Navalny lui-même a disparu dans le goulag, réapparaissant de temps à autre dans diverses prisons, tandis que l'État menait une série de simulacres de procès (en sa présence sur vidéo) qui aboutissaient à des peines d'emprisonnement de plus en plus longues. Au moment de sa mort, elles atteignaient 19 ans, mais cela n'avait aucune importance. Comme il l'a dit lui-même, il resterait en prison jusqu'à sa mort ou jusqu'à la fin du régime.

Eh bien, c'est le premier qui a pris fin, et il n'y a aucune raison de douter qu'il ait été tué sur ordre de Poutine. Rien d'aussi important ne se produit en Russie sans l'aval de Poutine.

Peu importe que Navalny soit mort d'un empoisonnement, des séquelles d'un passage à tabac ou de malnutrition et d'exposition. Si Poutine n'avait pas voulu sa mort, il serait encore en vie. QED.

L'internet russe se remplit déjà de spéculations sur les raisons pour lesquelles Poutine l'a tué maintenant, alors qu'il était déjà neutralisé. Navalny ne représentait plus aucune menace sérieuse pour l'homme fort russe (si tant est qu'il l'ait jamais fait), et l'on aurait pu penser que Poutine n'avait pas besoin d'une publicité négative supplémentaire. Mais cela ne tient pas compte du rôle de la vanité blessée de Poutine.

Les hommes forts détestent qu'on se moque d'eux, et la spécialité de Navalny consistait à produire des vidéos sarcastiques présentant le Grand Leader et ses acolytes comme des bons à rien massivement corrompus et incompétents qui avaient accédé au pouvoir presque par hasard, mais qui étaient déterminés à le conserver.

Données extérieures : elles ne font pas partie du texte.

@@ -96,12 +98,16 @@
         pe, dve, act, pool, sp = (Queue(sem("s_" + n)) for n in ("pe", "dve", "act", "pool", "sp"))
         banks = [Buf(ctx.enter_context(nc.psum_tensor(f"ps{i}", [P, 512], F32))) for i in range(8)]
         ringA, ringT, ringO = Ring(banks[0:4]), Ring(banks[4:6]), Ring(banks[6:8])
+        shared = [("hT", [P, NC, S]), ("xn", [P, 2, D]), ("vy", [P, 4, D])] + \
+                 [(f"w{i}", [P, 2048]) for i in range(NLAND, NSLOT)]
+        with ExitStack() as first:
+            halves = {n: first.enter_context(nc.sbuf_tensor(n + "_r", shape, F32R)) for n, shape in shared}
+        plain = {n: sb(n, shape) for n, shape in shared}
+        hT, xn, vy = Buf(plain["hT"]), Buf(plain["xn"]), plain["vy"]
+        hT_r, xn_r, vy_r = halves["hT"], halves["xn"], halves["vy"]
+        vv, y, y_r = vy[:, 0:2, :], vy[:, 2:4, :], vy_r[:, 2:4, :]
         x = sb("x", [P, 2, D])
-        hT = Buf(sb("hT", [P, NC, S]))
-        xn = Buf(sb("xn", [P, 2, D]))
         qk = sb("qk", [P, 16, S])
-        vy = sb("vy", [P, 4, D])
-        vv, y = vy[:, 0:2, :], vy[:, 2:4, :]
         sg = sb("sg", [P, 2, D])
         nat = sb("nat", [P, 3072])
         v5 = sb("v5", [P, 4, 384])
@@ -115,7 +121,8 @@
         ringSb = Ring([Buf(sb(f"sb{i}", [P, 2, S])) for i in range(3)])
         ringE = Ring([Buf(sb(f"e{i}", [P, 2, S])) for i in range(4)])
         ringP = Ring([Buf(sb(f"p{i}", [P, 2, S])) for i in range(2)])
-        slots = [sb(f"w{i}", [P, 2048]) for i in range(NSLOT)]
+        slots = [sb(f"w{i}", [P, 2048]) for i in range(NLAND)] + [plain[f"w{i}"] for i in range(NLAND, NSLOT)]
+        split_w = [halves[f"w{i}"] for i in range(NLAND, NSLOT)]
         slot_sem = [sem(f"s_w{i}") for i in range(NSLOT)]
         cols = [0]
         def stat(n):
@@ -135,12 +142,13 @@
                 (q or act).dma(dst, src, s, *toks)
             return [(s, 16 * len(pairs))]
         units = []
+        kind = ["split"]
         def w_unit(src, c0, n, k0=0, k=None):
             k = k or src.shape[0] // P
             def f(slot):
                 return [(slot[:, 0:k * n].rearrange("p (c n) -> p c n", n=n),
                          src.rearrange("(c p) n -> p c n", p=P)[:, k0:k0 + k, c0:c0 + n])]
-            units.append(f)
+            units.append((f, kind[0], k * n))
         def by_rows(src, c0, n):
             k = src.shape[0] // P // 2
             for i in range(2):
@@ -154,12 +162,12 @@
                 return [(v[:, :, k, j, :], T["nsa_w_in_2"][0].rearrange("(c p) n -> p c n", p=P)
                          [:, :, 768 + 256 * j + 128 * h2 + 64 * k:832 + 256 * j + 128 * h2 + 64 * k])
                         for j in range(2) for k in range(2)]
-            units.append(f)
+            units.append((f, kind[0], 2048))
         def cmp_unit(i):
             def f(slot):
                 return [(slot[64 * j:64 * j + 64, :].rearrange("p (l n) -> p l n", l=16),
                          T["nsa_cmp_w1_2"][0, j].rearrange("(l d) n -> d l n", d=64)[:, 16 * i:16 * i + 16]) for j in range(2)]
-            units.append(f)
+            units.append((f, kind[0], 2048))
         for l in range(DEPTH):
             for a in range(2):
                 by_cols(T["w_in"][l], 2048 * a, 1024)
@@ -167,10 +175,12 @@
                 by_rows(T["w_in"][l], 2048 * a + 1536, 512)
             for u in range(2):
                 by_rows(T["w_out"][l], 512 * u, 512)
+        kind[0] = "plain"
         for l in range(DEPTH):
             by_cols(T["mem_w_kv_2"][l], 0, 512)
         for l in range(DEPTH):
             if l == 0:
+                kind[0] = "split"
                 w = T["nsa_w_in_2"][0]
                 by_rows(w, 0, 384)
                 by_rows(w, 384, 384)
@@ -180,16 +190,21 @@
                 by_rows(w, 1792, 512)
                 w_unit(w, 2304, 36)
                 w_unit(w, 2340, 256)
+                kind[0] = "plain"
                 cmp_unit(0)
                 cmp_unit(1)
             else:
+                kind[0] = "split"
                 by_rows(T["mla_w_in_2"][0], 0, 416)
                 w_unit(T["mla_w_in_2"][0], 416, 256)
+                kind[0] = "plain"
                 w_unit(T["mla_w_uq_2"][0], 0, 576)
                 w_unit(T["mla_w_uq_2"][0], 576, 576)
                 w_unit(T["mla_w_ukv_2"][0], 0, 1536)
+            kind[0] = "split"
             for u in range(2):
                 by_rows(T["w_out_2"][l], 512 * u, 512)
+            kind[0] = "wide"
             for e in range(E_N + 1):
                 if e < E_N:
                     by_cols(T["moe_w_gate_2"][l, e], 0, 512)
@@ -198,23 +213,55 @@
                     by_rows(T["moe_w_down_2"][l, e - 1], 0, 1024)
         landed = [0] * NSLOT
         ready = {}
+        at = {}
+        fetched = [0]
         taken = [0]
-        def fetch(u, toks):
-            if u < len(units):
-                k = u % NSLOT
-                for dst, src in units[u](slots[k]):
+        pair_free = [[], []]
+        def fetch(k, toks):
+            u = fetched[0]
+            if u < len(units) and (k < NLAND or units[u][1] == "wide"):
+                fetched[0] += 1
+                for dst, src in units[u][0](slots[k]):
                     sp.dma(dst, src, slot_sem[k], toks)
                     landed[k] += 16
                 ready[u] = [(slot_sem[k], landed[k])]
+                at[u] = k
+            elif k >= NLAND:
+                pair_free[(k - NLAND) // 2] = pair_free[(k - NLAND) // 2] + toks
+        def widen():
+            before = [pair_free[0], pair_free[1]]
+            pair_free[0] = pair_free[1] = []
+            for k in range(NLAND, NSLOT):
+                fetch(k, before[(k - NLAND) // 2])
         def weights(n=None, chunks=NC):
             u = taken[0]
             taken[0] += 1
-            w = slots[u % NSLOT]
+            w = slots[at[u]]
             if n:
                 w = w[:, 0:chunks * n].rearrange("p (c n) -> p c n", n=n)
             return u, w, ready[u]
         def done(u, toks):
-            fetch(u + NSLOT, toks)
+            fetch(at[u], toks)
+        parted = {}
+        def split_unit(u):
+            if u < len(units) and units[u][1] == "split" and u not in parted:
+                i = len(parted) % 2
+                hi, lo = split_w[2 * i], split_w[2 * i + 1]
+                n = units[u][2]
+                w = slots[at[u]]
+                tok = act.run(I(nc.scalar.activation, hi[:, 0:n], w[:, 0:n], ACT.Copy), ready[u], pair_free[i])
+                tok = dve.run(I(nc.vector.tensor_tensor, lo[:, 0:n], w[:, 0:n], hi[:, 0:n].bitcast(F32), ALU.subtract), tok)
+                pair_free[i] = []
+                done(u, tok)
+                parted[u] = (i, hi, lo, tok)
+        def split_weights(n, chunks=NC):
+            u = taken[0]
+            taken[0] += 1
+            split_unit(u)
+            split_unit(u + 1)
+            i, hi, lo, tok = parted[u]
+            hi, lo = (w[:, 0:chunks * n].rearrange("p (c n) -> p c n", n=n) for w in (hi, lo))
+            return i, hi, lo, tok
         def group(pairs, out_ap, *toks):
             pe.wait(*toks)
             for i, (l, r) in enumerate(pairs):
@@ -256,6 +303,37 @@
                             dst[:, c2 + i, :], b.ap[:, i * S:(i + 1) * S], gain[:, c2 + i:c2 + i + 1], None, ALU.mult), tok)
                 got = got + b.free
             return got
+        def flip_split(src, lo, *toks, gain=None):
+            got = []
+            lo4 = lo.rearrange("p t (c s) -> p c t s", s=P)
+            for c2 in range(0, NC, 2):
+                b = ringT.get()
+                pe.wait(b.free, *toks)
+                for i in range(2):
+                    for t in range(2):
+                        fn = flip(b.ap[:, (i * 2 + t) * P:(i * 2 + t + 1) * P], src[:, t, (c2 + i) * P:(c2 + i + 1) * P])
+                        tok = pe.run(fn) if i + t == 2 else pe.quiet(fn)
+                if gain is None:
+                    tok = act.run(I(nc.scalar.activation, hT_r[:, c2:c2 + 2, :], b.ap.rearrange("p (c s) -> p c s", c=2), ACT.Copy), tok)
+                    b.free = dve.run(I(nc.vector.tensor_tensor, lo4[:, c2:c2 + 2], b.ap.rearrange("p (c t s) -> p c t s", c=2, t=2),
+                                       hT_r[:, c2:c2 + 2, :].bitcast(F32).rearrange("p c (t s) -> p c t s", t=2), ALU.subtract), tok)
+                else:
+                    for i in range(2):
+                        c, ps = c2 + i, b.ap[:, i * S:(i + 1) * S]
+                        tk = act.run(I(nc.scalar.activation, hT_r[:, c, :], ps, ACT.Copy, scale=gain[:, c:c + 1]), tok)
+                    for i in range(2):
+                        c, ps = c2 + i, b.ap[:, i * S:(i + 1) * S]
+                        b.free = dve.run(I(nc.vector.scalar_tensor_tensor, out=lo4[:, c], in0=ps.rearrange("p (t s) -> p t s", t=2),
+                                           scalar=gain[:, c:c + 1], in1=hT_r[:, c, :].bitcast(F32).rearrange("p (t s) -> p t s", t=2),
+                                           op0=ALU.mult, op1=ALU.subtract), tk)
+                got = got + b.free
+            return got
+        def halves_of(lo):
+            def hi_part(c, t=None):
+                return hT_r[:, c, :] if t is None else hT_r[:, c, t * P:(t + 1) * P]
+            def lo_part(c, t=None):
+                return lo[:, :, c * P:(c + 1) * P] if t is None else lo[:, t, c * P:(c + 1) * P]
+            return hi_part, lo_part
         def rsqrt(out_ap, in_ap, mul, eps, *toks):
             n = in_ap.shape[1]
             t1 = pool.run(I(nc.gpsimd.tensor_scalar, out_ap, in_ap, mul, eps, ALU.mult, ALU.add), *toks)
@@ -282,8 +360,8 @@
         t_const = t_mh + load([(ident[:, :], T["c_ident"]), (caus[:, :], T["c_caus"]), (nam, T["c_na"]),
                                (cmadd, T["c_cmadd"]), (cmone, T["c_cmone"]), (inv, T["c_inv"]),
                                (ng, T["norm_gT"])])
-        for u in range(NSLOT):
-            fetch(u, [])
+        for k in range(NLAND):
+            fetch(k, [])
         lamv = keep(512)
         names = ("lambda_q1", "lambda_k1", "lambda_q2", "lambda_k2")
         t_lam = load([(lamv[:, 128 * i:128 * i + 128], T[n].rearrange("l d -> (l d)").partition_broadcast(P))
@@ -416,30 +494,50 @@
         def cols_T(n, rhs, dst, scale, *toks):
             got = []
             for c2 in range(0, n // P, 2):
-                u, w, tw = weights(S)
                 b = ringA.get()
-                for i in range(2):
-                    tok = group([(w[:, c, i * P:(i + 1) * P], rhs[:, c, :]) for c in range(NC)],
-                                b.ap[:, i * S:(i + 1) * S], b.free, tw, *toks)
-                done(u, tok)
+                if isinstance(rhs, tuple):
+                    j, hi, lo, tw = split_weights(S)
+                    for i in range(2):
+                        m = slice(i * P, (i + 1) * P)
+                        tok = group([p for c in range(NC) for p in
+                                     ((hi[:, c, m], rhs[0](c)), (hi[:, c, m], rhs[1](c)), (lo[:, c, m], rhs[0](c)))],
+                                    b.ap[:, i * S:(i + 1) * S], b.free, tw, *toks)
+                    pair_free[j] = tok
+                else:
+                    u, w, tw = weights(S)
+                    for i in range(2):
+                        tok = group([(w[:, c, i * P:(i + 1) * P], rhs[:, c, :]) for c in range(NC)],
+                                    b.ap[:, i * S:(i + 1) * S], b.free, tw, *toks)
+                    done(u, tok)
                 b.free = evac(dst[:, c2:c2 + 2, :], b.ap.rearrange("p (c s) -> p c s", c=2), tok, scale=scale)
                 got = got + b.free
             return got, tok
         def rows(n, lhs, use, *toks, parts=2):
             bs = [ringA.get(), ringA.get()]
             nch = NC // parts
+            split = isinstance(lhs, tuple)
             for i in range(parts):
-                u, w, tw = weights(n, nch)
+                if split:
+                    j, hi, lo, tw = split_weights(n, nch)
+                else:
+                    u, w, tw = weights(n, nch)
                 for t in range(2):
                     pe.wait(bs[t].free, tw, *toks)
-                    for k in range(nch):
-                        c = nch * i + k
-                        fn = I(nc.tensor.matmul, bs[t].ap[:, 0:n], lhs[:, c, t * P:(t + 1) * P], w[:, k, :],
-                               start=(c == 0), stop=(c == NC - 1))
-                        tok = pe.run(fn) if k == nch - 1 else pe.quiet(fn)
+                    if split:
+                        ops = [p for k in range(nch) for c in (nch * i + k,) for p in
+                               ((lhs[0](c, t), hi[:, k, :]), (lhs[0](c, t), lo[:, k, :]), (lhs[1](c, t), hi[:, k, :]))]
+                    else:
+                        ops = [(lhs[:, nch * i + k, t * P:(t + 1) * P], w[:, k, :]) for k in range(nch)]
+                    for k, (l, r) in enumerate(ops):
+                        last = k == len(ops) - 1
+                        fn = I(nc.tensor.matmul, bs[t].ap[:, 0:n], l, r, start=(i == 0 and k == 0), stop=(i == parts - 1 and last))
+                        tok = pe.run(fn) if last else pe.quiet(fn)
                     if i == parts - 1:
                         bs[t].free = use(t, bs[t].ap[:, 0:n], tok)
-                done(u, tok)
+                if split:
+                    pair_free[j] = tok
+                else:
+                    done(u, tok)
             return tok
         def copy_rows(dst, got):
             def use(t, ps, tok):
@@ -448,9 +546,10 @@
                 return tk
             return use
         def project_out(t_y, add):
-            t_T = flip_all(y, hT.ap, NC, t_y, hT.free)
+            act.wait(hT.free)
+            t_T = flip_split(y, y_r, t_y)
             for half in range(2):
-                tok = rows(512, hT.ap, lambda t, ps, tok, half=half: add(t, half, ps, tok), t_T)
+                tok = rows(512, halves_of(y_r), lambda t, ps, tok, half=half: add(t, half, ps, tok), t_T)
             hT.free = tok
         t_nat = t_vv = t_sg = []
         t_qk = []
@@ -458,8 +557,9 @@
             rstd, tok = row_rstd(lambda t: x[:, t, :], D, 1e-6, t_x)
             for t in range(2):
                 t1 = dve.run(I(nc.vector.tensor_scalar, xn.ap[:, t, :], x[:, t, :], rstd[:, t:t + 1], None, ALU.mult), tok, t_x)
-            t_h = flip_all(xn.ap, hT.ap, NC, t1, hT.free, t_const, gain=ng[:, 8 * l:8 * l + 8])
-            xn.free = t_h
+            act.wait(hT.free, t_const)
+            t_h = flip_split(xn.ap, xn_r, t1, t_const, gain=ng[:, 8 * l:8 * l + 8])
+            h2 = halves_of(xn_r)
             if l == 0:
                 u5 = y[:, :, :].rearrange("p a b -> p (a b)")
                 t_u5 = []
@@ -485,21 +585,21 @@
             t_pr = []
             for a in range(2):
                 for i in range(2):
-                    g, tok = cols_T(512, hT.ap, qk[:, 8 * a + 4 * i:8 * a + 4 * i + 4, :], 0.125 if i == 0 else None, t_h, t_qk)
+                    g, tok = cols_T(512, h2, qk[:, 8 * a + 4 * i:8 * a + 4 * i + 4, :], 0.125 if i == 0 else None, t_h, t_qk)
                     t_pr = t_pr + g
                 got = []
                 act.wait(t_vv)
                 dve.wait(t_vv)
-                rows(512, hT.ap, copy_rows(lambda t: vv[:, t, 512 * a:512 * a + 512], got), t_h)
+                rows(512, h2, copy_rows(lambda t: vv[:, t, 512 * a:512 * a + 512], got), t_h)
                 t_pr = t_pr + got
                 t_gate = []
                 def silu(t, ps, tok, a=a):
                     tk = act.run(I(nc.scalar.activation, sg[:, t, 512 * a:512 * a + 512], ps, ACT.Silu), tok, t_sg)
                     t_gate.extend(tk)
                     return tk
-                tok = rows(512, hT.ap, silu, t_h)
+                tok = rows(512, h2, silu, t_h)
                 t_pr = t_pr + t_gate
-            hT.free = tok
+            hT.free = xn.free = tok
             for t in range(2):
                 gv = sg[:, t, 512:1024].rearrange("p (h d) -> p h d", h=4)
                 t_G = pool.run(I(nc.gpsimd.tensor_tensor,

Poutine était tellement obsédé par Navalny qu'il ne pouvait jamais se résoudre à mentionner son nom en public, mais il ne représentait plus une menace. La répression qui s'est abattue sur la Russie ces dernières années a été si dure que presque tout le monde fait profil bas aujourd'hui. La révolution a été reportée indéfiniment et Navalny est mort en vain.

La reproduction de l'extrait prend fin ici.